[Collected data entries]
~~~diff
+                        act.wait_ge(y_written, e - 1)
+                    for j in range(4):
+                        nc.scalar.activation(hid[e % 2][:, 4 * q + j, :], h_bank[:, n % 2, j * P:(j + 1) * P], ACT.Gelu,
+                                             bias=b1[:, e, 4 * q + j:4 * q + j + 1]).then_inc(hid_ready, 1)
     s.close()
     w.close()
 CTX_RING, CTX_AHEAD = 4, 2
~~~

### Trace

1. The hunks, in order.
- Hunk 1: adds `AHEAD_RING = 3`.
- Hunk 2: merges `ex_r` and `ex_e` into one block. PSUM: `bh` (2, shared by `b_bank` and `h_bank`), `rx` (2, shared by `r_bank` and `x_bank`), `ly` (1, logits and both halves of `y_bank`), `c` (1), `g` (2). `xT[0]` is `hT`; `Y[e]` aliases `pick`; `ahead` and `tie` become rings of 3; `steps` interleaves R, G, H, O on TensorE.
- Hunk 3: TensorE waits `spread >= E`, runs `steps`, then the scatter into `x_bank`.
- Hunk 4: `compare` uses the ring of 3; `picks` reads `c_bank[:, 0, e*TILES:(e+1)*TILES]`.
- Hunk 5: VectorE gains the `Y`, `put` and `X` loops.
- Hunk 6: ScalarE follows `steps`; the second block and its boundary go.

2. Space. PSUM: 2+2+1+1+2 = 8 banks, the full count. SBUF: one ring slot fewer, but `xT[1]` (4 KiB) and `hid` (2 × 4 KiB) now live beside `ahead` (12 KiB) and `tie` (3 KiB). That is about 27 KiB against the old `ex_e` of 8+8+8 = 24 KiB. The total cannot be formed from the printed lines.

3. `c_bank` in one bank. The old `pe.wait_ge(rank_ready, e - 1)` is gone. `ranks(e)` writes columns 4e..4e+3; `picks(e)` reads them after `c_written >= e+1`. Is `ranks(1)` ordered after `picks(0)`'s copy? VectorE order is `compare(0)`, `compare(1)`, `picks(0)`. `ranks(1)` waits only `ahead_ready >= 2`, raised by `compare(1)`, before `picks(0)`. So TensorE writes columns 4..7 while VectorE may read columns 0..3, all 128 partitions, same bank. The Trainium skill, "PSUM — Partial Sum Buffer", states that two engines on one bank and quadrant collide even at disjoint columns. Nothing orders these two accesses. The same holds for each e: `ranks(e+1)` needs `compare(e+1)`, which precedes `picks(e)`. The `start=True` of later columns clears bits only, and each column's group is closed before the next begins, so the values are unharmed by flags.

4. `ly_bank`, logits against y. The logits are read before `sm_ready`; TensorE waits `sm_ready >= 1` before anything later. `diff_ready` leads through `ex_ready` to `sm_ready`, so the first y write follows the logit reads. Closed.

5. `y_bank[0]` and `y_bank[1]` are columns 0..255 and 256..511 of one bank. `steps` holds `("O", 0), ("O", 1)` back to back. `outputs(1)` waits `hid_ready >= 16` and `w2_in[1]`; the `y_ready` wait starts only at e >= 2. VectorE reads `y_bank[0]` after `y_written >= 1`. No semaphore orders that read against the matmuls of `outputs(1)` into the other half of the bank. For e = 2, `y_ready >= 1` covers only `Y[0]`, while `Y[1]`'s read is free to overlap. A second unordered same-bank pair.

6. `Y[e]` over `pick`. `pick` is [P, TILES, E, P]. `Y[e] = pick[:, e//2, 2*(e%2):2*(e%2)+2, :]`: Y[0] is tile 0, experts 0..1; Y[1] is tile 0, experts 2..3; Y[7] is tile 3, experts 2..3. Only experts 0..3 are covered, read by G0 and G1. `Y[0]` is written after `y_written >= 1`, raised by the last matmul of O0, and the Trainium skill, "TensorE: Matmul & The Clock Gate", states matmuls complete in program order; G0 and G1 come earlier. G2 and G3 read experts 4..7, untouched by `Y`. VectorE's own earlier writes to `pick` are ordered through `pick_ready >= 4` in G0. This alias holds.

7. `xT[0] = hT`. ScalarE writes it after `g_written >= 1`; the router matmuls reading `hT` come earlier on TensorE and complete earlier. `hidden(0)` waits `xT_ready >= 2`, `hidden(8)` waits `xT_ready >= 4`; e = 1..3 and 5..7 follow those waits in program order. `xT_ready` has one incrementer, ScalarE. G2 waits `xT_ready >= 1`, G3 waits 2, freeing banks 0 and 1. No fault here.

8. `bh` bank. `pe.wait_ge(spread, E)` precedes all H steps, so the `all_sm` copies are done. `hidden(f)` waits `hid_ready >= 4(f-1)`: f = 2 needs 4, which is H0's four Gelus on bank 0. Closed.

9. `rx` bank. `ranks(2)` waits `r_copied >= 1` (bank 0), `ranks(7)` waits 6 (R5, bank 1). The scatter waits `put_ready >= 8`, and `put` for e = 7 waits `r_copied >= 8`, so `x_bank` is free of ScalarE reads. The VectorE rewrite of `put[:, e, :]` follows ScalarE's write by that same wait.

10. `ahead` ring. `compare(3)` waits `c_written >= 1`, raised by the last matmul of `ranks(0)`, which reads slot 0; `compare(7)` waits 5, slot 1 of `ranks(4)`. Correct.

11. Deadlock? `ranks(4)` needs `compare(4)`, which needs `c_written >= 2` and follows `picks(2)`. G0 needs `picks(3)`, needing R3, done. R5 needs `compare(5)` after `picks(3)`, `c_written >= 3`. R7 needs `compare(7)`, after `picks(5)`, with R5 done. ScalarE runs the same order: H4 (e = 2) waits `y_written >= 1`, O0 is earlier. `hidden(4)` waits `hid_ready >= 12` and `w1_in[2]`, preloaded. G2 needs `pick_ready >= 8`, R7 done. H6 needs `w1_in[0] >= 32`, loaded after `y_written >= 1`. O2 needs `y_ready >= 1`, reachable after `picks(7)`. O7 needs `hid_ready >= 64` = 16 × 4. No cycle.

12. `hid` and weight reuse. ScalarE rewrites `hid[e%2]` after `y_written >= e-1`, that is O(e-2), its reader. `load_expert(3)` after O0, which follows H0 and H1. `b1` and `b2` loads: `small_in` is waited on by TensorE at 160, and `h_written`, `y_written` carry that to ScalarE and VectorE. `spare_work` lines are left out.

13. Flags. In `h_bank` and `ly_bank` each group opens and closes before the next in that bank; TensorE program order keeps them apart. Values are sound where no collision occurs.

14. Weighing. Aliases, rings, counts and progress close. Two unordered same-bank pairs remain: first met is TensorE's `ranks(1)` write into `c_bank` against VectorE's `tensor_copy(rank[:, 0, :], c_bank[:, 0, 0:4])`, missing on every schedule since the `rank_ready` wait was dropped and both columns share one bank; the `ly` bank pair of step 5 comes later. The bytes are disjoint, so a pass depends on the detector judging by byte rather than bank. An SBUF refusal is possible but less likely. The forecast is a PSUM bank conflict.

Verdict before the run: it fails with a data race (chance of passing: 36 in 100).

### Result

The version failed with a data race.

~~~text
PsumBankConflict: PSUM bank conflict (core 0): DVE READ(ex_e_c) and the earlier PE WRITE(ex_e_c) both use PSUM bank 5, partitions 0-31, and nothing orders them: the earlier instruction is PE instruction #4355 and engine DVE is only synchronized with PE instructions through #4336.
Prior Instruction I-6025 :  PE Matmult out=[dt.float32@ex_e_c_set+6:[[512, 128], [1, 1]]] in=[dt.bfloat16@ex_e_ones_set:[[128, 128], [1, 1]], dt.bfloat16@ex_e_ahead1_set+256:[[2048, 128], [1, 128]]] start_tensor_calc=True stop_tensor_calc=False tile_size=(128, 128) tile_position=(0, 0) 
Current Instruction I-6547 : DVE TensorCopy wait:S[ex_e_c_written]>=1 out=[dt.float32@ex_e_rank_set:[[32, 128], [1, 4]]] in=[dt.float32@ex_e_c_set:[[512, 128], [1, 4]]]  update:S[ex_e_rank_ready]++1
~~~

--

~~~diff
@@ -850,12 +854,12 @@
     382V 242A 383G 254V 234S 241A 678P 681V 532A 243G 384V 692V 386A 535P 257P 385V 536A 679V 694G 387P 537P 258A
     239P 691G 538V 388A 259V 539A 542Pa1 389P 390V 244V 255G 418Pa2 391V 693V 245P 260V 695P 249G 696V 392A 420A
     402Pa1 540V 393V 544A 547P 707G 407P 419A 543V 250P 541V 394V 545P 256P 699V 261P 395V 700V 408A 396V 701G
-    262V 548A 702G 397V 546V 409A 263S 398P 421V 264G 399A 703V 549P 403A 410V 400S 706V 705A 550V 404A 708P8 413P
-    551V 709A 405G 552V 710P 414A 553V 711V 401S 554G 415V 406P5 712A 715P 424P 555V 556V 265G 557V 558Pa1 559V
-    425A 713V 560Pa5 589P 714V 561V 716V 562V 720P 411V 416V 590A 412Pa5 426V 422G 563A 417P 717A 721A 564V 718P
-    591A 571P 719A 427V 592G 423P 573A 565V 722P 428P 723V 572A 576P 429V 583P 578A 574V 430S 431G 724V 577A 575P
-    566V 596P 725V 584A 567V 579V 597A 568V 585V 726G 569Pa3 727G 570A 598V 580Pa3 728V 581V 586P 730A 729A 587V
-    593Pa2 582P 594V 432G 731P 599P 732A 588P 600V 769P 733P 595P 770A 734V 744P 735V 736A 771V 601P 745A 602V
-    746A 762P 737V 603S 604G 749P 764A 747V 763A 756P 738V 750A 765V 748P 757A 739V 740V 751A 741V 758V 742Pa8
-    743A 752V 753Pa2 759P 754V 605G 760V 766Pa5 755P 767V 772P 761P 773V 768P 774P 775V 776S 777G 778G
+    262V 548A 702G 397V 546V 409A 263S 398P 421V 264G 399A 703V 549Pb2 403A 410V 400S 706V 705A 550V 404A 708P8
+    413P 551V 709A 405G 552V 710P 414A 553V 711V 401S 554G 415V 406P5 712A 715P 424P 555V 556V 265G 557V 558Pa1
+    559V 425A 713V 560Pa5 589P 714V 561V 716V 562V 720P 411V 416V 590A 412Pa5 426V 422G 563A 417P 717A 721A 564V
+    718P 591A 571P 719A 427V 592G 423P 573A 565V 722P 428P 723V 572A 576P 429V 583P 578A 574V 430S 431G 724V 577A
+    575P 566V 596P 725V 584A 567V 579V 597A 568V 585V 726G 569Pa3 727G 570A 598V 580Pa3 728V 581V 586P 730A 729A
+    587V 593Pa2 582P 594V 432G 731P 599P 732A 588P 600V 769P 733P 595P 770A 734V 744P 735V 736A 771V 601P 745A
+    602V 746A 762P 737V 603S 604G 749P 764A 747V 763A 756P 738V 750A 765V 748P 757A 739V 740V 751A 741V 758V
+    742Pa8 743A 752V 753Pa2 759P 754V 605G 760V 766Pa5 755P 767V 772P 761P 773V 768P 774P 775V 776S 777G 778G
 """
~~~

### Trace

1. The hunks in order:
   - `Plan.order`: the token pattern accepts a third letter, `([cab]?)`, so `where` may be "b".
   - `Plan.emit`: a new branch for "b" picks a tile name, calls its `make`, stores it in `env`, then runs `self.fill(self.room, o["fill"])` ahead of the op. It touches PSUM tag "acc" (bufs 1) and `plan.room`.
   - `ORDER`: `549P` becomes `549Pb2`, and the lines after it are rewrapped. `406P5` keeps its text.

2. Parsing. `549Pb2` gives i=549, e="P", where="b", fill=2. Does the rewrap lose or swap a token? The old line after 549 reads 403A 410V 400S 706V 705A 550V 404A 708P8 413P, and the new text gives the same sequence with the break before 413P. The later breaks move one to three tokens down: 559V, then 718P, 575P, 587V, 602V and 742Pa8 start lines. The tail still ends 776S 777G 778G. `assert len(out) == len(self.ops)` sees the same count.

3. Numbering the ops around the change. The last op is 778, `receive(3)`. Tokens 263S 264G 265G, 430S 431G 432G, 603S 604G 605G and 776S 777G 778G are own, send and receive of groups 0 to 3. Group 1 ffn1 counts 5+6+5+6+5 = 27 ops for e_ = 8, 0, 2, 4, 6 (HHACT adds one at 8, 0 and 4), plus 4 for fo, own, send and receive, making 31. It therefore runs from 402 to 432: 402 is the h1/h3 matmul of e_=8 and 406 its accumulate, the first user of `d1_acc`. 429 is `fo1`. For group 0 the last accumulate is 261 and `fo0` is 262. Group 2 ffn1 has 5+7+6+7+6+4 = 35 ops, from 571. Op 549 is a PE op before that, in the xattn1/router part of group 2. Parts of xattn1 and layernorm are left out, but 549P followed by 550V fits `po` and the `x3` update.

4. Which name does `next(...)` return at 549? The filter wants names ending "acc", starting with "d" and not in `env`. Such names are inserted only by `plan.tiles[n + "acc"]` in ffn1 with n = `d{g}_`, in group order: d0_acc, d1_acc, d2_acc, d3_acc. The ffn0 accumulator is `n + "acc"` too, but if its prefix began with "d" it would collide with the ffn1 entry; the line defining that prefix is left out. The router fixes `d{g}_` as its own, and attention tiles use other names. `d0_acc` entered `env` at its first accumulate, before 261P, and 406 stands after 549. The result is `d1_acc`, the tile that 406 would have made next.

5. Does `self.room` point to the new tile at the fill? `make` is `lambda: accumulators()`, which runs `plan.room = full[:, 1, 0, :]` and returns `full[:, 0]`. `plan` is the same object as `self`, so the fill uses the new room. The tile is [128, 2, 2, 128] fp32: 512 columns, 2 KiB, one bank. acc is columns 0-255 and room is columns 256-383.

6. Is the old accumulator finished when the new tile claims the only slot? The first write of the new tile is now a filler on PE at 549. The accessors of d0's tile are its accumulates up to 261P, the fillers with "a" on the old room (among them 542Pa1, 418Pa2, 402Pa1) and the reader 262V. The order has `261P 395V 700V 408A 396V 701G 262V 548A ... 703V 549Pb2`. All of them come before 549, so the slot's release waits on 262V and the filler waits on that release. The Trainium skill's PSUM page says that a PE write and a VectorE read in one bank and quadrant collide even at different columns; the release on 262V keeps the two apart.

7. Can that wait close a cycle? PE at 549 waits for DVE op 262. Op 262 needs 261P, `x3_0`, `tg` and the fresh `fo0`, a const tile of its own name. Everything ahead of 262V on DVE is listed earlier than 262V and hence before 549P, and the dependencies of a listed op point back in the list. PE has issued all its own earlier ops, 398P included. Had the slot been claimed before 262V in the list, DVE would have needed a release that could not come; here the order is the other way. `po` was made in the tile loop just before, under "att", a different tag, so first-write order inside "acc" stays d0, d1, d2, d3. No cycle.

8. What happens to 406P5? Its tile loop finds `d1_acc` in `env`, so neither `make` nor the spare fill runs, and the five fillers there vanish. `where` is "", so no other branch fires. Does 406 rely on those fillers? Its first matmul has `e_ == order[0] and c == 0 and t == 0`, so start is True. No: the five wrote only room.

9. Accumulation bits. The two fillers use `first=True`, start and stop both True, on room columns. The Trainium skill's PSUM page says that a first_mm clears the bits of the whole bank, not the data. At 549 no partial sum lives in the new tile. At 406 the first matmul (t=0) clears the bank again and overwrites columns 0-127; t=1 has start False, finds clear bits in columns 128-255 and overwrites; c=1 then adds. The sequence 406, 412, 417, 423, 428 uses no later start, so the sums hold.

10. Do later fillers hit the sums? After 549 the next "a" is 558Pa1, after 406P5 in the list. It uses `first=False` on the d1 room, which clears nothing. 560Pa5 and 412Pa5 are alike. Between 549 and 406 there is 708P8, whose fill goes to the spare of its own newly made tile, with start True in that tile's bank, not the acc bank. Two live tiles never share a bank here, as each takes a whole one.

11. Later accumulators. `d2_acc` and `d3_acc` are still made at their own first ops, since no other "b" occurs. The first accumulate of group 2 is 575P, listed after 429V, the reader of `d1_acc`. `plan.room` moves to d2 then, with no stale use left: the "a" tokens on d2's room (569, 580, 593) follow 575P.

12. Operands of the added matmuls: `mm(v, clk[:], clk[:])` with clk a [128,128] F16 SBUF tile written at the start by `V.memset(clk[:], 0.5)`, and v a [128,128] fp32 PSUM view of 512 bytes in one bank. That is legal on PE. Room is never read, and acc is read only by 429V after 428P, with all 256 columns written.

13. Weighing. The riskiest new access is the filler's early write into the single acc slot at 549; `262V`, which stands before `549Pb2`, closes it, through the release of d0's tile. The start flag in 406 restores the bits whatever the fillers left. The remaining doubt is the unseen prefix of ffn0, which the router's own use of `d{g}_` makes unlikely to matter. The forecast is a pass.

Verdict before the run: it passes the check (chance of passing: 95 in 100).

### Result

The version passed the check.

REQUIRED WORK: Of the entries above, repeat exactly the lines between the line with "1. The hunks, in order." and the line with "uses the ring", inclusive, and no others.

WRITTEN RESPONSE:
1. The hunks, in order.
- Hunk 1: adds `AHEAD_RING = 3`.
- Hunk 2: merges `ex_r` and `ex_e` into one block. PSUM: `bh` (2, shared by `b_bank` and `h_bank`), `rx` (2, shared by `r_bank` and `x_bank`), `ly` (1, logits and both halves of `y_bank`), `c` (1), `g` (2). `xT[0]` is `hT`; `Y[e]` aliases `pick`; `ahead` and `tie` become rings of 3; `steps` interleaves R, G, H, O on TensorE.
- Hunk 3: TensorE waits `spread >= E`, runs `steps`, then the scatter into `x_bank`.
- Hunk 4: `compare` uses the ring of 3; `picks` reads `c_bank[:, 0, e*TILES:(e+1)*TILES]`.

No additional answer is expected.